Even though he scored only five points the rest of the game, Alston’s offensive outburst kept the Magic afloat just long enough to get back in the game while keeping Cleveland from blowing it wide open.

“Rafer’s spurt was huge,” Cleveland coach Mike Brown said after the game. “I mean, he played a heck of a game … You’ve got to give Rafer credit. He came out beginning of that third and he was a big factor. He kept them in the game when we could have built the lead.”

Alston finished the game with a career playoff-high 26 points on 10-of-17 shooting, including 6-of-12 from three-point land. Throw in four assists, two rebounds and two steals and Alston had his most impressive game of the 2009 playoffs.
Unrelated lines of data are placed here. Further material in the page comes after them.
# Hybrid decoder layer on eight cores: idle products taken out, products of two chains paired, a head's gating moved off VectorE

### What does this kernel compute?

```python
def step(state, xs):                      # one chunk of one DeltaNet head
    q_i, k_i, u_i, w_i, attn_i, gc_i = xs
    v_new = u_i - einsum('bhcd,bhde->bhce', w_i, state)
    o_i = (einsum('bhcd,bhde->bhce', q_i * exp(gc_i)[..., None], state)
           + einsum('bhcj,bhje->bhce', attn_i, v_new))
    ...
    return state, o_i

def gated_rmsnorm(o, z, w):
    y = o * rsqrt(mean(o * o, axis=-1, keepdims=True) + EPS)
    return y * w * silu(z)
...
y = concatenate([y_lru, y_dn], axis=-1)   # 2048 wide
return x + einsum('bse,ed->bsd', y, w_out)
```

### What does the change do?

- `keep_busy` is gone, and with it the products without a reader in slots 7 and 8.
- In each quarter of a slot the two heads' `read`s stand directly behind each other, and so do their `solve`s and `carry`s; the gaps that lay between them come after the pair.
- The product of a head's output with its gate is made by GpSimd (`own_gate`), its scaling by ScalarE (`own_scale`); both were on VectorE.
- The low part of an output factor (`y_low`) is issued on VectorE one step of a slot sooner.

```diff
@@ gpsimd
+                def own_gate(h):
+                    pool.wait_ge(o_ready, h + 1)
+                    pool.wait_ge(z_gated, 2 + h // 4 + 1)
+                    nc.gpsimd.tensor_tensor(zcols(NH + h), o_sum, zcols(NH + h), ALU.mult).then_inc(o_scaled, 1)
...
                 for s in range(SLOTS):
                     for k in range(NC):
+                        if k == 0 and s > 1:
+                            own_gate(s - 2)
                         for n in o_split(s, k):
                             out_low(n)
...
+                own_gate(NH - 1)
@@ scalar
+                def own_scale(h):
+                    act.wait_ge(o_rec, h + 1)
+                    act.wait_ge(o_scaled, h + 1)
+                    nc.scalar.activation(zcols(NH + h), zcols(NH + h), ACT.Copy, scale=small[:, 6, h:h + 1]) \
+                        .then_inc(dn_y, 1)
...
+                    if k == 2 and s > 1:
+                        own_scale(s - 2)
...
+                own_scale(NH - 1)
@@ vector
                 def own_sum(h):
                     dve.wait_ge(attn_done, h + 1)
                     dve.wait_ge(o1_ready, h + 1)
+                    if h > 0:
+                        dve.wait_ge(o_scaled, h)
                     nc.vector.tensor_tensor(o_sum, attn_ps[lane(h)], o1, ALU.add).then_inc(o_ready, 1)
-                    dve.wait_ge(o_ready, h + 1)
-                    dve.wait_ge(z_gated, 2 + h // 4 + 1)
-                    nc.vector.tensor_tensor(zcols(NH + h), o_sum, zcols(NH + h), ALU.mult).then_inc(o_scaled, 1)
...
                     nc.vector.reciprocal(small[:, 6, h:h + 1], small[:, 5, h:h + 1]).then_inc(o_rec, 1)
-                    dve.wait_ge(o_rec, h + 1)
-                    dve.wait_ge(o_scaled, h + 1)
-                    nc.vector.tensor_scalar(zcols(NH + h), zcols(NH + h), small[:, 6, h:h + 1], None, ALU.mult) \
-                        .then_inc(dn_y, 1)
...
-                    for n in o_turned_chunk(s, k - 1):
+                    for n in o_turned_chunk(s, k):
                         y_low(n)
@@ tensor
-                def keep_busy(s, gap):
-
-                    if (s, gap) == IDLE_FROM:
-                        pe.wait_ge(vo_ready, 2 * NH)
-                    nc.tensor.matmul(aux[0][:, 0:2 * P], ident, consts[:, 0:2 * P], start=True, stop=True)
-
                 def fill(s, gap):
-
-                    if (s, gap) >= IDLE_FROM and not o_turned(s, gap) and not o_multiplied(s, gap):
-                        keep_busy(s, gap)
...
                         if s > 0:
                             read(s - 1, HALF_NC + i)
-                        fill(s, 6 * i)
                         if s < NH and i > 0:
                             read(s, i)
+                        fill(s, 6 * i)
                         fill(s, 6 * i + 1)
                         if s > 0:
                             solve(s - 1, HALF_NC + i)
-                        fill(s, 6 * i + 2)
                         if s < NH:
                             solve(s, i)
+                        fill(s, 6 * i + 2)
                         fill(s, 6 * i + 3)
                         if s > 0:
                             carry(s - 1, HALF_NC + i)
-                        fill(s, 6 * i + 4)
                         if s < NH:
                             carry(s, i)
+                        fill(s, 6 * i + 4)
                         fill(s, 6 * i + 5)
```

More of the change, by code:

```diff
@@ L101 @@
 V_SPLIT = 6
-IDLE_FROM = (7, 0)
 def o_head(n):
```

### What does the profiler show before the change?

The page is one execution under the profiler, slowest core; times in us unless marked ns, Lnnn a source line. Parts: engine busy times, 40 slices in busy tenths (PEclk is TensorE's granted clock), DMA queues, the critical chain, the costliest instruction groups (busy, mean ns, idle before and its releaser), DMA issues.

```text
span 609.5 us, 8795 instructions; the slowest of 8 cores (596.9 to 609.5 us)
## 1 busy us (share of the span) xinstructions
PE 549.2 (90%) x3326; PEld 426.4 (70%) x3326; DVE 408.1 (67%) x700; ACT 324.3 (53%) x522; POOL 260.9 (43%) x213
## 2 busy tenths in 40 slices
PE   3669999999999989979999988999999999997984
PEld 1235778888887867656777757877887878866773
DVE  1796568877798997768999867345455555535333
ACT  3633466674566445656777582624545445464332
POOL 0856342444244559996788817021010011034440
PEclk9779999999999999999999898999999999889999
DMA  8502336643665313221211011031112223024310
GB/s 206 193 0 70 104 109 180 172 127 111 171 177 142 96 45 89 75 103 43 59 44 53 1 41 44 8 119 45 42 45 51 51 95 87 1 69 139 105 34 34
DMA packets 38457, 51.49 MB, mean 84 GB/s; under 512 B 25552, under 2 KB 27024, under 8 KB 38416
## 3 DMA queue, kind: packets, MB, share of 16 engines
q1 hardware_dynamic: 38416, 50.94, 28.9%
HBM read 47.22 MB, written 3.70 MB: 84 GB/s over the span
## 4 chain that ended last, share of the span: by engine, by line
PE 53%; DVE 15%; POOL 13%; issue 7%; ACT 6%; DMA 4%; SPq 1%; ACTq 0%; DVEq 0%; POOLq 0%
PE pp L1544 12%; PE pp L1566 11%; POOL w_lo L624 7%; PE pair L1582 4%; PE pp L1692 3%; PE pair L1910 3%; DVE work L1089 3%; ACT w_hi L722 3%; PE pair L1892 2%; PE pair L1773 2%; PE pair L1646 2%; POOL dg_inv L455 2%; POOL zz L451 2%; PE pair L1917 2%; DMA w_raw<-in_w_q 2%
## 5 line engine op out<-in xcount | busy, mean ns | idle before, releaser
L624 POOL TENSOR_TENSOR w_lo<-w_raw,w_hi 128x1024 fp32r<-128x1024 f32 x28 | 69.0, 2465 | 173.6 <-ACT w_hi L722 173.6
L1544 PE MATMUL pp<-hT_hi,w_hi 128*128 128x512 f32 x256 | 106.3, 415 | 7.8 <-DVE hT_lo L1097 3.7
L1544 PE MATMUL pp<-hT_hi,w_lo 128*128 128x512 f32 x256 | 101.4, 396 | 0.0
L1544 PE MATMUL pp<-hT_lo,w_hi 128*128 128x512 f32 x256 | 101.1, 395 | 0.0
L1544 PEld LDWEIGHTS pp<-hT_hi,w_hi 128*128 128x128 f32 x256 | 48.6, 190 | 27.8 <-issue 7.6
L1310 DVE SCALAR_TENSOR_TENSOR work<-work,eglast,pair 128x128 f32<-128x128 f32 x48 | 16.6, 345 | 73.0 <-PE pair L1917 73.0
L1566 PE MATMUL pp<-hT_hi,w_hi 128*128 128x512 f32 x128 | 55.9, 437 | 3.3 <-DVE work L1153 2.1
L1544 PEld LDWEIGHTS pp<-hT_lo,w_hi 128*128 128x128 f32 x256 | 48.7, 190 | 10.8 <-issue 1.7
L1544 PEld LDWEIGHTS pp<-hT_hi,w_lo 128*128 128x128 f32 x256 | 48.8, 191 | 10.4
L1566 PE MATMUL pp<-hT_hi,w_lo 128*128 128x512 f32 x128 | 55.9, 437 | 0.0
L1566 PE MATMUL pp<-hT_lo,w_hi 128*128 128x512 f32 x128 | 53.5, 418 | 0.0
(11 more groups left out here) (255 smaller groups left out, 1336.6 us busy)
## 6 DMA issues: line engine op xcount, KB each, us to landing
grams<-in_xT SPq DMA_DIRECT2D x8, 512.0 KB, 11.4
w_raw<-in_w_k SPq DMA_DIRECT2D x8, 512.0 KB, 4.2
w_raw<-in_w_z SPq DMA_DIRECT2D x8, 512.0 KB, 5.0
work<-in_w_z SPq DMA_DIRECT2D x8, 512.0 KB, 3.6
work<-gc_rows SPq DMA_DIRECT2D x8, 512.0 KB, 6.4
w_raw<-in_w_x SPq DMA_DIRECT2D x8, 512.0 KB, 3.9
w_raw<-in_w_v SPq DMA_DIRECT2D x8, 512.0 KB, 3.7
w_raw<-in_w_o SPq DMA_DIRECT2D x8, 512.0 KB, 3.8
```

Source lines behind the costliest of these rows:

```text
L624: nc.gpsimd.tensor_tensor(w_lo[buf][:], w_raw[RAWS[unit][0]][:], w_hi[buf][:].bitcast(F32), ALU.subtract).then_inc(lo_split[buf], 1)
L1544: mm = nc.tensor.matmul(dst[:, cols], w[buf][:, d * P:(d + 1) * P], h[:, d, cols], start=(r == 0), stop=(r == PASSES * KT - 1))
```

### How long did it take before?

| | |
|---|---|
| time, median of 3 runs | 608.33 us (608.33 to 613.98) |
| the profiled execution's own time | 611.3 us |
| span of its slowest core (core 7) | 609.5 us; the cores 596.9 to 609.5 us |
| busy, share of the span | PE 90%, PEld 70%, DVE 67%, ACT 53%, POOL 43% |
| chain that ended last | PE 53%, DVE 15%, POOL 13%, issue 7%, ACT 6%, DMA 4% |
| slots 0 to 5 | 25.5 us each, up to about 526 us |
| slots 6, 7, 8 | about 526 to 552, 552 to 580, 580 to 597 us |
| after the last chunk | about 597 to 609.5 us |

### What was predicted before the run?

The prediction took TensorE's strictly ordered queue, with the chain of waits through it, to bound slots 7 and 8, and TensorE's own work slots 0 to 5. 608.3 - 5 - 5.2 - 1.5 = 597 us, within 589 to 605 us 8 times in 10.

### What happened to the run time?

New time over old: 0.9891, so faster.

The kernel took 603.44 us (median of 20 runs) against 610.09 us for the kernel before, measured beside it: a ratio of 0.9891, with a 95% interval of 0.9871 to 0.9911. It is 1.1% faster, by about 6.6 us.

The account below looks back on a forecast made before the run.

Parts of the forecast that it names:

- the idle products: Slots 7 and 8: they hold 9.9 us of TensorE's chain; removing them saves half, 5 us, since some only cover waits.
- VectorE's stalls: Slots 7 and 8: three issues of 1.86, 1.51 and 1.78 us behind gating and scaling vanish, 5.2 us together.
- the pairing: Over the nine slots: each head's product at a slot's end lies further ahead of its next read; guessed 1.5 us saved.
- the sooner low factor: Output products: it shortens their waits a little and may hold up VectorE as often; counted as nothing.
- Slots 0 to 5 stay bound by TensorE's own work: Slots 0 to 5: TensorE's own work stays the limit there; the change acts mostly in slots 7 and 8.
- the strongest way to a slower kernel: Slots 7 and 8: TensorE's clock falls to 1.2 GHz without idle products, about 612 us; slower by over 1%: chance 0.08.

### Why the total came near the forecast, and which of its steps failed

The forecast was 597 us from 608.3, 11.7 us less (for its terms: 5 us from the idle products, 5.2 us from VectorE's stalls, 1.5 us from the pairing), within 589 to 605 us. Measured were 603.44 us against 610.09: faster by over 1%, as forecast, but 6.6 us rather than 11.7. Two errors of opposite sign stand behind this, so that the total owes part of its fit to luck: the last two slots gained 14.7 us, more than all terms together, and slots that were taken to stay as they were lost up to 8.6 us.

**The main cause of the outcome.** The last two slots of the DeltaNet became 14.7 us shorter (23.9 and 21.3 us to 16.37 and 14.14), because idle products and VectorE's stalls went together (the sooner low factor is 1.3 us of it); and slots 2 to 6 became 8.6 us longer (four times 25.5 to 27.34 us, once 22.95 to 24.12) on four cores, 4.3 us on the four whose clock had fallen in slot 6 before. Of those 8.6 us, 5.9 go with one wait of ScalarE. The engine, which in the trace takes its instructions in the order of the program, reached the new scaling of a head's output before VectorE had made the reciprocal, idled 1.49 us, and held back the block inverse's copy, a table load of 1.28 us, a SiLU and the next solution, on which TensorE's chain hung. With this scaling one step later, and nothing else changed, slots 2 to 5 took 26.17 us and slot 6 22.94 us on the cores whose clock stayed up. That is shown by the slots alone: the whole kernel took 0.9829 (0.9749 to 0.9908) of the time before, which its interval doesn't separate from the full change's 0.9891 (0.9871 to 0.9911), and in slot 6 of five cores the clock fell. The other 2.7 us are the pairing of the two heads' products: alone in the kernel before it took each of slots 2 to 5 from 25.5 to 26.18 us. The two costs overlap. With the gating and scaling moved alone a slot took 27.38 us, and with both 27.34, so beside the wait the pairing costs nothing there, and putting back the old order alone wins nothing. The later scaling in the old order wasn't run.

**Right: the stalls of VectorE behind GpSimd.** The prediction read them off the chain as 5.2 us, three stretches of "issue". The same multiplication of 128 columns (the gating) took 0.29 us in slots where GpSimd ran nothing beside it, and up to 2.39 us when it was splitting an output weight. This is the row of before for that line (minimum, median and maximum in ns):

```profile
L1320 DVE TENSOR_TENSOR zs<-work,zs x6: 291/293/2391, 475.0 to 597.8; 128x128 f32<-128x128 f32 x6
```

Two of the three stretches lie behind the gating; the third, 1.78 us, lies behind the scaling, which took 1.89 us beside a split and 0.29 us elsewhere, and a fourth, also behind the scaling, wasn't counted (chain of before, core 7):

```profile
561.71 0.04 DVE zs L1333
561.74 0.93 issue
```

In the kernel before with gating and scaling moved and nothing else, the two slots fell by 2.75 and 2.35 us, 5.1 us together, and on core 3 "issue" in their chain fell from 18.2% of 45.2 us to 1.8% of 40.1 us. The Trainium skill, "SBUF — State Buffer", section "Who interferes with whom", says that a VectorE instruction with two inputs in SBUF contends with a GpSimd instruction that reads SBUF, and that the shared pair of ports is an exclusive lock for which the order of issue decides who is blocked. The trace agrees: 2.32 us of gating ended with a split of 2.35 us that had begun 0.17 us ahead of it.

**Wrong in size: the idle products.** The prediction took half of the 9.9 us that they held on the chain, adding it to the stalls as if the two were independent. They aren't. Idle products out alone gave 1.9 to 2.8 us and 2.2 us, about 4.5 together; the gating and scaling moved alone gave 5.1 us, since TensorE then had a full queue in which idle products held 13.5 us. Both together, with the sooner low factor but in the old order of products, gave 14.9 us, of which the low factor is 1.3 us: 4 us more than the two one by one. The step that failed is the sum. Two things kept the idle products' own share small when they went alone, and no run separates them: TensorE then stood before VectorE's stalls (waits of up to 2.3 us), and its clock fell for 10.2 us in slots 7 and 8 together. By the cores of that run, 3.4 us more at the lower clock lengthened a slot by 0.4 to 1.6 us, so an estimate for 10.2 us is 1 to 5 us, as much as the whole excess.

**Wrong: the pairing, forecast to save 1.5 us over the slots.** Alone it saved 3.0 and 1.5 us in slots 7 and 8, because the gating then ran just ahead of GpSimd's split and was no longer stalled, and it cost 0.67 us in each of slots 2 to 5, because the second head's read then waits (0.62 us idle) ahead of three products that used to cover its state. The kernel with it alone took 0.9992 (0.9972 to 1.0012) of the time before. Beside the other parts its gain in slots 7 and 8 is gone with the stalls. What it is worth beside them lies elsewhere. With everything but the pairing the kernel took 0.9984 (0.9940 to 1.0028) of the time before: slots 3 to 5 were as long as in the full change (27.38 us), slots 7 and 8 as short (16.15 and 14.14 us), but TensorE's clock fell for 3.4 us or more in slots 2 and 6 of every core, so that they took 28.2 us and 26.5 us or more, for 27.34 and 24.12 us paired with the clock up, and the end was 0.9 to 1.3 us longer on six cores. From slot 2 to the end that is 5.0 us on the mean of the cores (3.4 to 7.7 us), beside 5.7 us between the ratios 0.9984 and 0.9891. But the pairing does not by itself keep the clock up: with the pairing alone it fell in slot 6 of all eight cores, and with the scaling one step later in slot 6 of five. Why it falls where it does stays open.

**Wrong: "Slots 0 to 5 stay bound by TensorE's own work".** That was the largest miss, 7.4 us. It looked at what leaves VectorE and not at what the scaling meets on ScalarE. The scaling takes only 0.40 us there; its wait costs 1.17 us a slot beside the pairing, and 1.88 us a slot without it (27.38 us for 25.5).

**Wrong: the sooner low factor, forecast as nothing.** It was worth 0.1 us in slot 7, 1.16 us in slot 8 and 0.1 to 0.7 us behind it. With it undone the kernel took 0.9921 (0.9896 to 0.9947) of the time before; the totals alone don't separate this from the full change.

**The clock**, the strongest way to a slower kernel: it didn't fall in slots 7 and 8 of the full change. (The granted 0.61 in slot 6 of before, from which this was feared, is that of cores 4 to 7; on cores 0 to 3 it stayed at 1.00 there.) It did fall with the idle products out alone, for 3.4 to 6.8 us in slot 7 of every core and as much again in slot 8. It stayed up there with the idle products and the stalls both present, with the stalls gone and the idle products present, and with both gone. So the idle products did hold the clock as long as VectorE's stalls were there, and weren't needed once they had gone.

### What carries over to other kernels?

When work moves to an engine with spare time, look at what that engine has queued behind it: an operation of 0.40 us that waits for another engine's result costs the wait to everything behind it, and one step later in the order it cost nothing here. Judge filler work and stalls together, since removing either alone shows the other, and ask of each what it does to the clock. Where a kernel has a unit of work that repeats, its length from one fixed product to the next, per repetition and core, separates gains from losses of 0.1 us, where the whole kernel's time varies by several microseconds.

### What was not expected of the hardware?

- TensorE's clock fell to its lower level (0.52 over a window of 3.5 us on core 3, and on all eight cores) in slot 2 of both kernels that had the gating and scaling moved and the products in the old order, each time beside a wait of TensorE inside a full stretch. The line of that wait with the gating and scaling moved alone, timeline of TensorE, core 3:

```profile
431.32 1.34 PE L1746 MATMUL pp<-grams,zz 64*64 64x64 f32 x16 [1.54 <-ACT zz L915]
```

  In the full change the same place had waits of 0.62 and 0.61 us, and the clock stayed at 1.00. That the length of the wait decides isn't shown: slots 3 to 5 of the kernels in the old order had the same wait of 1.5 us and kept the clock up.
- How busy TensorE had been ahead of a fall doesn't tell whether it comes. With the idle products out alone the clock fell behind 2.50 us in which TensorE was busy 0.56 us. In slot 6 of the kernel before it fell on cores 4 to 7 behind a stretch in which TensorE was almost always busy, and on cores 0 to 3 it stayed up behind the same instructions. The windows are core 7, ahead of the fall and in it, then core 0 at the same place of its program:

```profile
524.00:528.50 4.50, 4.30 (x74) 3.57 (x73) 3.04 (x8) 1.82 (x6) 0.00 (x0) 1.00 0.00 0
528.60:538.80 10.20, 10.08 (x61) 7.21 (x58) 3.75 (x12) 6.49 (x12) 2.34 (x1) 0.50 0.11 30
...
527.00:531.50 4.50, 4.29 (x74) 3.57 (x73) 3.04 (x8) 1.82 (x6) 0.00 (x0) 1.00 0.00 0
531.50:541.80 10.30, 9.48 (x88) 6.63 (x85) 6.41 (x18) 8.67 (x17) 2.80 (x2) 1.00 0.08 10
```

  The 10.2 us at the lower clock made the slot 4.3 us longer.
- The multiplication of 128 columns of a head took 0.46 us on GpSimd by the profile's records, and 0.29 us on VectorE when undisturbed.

“Rafer stepped up tonight,” Orlando center Dwight Howard said. “He wasn’t Rafer Alston, he was the playground legend Skip To My Lou. He was getting to the basket, he was finishing. He played with a lot of confidence. When he plays like the playground legend, then he’s tough to guard.”

On a night where the Magic made a new playoff team-record 17 three-pointers, Rashard Lewis said Alston’s shooting made it easier for everyone else on the floor to get clean looks at the basket.

“He made it a lot easier on a lot of guys tonight because he was making shots,” Lewis said.

Alston’s Game 4 statistics boost his already impressive numbers against Cleveland. For the series he’s now averaging 14.8 points per game, better than everyone on the Cleveland roster outside of of LeBron James and Mo Williams, while shooting 44.8 percent from the field. Alston’s 10 three-pointers are also more than any player on the Cavs roster, as is his 43.5 percentage. Not bad for a guy who is no better than his team’s fifth option on offense.

“They are daring me to shoot it,” Alston said. “The first two games, (I was) not so good shooting the ball. But here I am, it is the last two, I’m able to knock them down.”